The same sort of fallacy in reasoning is resorted to when the effort is made to palliate the wrongs done in one section by stating the fact that the same or similar wrongs have been done, are being done or will be done to the Negro in other sections or eventually in all sections of the United States. What on earth has this to do with the wrong, except to make it more horrible? Does it justify wrong to show that other people did it, do it or may do it? If so, then sin itself ought to be the fairest thing in the world, for all men in all ages and all countries have committed it. The poor sinning South pains-takingly points out and tabulates every single instance of its own wrongs against black men which can be found repeated in the North,—and when the North slips from virtue in the same path, it cries out Pharisaically that such horrors are common or even popular in the South.
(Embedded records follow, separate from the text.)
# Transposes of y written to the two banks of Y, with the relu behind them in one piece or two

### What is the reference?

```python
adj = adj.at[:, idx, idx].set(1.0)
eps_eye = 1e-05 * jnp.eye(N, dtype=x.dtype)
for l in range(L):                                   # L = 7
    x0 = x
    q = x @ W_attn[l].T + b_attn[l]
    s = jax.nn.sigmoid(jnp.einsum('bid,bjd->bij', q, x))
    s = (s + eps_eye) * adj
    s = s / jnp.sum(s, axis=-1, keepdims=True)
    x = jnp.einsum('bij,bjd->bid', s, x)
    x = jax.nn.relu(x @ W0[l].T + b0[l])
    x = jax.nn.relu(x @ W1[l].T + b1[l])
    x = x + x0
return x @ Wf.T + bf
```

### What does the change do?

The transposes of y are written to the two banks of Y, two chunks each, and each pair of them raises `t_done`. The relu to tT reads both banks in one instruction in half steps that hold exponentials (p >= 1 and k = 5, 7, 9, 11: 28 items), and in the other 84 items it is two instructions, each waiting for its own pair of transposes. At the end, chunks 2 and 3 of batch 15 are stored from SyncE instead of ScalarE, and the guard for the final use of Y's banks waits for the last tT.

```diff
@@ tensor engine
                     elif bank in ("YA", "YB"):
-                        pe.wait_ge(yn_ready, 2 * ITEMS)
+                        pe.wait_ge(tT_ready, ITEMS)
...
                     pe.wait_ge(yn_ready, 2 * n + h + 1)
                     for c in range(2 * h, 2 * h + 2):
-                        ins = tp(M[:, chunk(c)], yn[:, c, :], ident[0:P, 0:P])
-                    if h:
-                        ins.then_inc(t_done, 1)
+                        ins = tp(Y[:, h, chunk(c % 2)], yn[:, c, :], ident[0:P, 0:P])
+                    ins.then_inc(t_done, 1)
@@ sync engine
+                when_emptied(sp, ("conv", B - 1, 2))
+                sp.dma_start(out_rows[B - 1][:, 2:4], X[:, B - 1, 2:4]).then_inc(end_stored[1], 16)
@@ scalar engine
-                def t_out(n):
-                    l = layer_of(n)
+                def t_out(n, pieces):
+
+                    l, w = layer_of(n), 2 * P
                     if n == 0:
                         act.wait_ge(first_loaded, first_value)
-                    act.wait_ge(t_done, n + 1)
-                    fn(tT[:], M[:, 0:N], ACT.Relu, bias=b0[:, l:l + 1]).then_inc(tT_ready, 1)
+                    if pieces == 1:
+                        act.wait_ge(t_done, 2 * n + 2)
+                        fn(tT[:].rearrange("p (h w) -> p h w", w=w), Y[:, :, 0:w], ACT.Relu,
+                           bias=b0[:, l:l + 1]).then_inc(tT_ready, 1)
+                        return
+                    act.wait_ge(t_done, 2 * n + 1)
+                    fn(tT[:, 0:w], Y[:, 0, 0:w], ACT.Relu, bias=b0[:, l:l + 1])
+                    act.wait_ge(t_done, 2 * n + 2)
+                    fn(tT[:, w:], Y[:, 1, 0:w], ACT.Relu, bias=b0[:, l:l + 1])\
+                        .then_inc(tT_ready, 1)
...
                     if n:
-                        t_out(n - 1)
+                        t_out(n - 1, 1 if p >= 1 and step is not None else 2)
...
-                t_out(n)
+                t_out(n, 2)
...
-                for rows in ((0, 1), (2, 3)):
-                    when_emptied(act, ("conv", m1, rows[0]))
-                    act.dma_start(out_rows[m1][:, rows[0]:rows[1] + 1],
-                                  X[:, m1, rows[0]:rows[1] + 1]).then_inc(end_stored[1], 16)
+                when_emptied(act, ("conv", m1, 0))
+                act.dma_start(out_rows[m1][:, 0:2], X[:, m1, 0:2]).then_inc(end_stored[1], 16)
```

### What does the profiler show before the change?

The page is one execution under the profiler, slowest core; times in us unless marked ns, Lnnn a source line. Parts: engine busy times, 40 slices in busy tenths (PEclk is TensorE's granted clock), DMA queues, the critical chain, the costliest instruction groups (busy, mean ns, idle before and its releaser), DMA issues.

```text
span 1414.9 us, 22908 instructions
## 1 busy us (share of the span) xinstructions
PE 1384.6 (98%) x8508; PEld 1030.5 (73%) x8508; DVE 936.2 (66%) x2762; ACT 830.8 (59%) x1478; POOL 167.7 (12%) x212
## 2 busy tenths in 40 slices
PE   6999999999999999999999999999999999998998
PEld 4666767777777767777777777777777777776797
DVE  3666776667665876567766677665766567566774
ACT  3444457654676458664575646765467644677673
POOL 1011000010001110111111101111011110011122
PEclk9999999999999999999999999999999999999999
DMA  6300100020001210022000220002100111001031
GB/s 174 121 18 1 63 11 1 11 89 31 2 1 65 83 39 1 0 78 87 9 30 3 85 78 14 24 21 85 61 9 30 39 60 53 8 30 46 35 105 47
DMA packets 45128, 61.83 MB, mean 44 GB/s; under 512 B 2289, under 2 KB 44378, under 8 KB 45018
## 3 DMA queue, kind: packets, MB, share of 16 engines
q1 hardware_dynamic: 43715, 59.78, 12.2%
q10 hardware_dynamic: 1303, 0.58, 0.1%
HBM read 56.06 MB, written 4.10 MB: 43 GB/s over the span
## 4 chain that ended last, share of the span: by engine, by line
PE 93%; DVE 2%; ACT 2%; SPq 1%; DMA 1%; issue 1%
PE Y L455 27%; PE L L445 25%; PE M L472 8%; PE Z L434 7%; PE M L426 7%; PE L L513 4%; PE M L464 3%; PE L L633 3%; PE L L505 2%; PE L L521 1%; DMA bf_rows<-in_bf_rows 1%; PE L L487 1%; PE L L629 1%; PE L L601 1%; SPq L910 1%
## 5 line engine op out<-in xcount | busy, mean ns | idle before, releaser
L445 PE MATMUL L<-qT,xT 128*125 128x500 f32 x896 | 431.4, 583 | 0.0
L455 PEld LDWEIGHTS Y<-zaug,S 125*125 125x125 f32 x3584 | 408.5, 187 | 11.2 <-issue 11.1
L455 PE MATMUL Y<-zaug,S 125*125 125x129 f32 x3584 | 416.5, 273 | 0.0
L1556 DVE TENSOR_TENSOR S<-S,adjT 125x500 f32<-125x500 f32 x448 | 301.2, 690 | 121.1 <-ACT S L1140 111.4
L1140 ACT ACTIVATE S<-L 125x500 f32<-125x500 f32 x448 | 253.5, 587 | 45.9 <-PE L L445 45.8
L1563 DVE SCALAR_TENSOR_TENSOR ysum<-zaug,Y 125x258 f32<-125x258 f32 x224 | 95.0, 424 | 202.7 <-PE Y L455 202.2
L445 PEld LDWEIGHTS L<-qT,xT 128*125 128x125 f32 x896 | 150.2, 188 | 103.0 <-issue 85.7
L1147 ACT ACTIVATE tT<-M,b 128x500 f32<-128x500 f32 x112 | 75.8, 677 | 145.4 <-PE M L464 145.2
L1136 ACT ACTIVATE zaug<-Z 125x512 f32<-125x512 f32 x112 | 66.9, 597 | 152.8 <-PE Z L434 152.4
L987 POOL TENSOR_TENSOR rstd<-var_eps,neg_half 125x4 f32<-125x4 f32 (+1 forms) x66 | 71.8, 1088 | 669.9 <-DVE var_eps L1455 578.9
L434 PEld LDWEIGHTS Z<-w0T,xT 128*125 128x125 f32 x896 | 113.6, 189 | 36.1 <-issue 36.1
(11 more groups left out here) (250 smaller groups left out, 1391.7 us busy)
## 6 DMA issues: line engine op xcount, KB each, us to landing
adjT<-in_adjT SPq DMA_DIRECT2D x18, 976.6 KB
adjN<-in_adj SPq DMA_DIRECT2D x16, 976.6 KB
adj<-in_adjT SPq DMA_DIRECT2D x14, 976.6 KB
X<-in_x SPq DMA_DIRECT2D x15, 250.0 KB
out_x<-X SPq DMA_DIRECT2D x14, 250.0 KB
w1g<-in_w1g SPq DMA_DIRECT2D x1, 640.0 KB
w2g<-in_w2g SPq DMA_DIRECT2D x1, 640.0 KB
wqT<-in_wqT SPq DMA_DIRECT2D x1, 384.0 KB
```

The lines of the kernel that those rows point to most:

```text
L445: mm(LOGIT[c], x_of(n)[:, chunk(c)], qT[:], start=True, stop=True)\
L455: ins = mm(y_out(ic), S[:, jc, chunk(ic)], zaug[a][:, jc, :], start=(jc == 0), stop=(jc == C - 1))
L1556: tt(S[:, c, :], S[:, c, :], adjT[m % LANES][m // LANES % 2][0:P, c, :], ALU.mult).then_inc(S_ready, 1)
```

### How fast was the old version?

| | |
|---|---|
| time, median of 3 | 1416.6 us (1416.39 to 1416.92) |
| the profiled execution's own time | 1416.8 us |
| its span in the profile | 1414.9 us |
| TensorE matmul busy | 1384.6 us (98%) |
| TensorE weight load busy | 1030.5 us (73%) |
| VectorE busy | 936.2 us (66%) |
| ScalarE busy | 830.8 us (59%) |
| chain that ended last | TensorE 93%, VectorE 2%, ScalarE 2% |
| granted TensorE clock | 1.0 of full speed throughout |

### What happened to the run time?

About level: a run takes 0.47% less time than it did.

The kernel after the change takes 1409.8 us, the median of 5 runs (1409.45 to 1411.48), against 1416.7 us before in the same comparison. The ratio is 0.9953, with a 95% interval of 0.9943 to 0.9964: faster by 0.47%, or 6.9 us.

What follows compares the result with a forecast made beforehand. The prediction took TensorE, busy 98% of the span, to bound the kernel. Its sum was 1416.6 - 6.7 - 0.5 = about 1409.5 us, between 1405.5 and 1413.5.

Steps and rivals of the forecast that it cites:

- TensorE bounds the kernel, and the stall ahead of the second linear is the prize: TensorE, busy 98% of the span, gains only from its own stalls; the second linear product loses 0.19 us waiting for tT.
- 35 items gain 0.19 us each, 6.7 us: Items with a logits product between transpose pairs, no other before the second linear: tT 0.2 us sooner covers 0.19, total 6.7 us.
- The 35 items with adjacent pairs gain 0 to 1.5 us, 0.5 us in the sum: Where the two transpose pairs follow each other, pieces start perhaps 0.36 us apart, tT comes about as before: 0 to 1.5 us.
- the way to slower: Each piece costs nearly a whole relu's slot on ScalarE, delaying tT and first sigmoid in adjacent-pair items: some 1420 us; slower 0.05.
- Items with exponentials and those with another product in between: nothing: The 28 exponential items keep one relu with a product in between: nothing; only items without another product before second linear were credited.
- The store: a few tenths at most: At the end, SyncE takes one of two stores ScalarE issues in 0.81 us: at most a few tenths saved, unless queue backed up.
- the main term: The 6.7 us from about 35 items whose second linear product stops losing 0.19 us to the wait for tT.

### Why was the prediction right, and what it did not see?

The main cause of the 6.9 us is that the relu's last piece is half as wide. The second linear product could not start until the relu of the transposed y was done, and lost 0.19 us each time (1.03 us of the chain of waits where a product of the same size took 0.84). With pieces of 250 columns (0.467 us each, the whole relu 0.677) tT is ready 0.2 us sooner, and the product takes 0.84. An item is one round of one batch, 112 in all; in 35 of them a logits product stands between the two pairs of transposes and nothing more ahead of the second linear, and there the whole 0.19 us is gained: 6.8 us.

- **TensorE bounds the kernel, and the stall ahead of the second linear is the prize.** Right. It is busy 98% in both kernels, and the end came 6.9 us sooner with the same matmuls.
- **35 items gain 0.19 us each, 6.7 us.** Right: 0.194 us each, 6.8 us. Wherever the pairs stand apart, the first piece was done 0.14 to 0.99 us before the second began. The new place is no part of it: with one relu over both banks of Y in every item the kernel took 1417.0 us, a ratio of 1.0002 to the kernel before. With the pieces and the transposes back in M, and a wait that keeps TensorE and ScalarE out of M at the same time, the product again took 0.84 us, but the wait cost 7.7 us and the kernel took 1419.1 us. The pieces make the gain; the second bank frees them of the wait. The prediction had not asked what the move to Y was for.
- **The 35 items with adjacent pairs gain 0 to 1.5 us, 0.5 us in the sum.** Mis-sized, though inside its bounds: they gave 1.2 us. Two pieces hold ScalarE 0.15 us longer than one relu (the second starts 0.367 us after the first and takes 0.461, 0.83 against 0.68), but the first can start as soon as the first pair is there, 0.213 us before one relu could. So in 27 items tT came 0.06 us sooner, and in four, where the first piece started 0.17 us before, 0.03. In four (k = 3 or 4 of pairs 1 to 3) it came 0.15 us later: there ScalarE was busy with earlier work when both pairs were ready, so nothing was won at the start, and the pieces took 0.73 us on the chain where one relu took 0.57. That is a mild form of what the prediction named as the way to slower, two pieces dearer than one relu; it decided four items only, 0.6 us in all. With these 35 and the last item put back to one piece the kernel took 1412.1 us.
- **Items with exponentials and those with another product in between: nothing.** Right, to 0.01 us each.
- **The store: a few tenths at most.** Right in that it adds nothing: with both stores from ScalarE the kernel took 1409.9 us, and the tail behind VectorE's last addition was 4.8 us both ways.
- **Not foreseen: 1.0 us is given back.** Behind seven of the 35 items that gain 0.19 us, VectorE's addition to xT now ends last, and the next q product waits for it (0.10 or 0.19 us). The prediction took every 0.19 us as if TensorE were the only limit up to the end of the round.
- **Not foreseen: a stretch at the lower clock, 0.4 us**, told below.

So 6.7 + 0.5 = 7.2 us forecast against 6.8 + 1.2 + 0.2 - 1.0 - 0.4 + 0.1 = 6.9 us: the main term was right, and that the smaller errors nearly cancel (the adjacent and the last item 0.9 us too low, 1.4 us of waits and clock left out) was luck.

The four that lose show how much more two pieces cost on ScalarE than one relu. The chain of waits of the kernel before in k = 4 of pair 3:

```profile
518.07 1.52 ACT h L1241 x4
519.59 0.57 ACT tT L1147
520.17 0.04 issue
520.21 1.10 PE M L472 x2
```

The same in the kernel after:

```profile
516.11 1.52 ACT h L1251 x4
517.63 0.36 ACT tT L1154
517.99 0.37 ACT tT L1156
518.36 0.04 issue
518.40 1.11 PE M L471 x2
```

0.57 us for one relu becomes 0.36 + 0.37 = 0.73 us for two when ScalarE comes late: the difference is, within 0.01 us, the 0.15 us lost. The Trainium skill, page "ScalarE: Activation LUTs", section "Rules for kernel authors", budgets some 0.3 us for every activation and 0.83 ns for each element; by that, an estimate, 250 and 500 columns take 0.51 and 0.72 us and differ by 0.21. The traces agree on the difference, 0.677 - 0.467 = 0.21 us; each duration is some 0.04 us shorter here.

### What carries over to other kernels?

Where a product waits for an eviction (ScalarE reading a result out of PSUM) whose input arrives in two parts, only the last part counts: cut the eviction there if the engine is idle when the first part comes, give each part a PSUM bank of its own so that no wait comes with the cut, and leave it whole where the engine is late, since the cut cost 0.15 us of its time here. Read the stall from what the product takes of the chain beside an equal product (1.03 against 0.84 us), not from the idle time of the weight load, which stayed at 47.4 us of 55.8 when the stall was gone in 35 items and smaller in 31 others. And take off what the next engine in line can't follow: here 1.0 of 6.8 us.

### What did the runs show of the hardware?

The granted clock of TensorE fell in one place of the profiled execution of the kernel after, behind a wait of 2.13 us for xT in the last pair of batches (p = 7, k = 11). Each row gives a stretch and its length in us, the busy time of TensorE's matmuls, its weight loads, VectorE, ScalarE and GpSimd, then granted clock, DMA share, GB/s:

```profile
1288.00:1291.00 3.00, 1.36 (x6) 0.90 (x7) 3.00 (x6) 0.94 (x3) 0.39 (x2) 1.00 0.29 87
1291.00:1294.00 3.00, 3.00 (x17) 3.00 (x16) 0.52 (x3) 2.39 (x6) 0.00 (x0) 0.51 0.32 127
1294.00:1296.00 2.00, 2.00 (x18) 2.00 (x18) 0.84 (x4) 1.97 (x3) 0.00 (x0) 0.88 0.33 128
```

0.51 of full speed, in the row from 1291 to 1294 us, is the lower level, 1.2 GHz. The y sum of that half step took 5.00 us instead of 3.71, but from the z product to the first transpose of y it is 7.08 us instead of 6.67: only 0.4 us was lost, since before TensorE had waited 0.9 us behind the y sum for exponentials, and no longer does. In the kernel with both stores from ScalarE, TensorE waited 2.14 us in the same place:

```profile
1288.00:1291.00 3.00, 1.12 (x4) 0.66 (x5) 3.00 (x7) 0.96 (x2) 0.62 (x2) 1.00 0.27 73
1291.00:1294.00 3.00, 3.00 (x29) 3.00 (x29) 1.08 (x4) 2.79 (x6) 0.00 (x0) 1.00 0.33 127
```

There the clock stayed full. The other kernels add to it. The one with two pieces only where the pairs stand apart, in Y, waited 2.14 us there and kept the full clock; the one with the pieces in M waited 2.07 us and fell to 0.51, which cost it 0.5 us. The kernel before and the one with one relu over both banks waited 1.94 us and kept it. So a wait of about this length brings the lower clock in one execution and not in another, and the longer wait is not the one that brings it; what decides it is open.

If mere ubiquity justifies, remember that the devil's work is ubiquitous, too.
Again, I have read books and arguments that sought to minimize the importance of industrial, civic and political discriminations against the Negro by saying not only that these practices are "not confined to any section of the country," but also that such-and-such an evil did not even "originate" in the South. We are told with great unction that Philadelphia and San Francisco once excluded Negroes from street cars altogether, that slavery originated in the commerce of the North, and that Jim-Crowism was first met in Massachusetts. I have heard that the devil was first met in the Garden of Eden, but he is none the less the devil. And as to origin, who cares where the smallpox or the yellow fever originated? It is their nature, not their origin, which makes them horrible.
There is really no room for one section to boast or to proudly accuse the other. So far as the Negro's experiences go, both sections need to improve perhaps in their ideals but certainly in their practices respecting democratic liberties and human brotherhood. Let the Negro and his friends realize that the Fourteenth and Fifteenth Amendments to the United States Constitution represent not a backward step but a stride forward in civilization, and that they were fostered and ratified, not for the sake of the temporary burden which they may have put upon the white race in the South, but for the benefit of all races, at all times, in all America.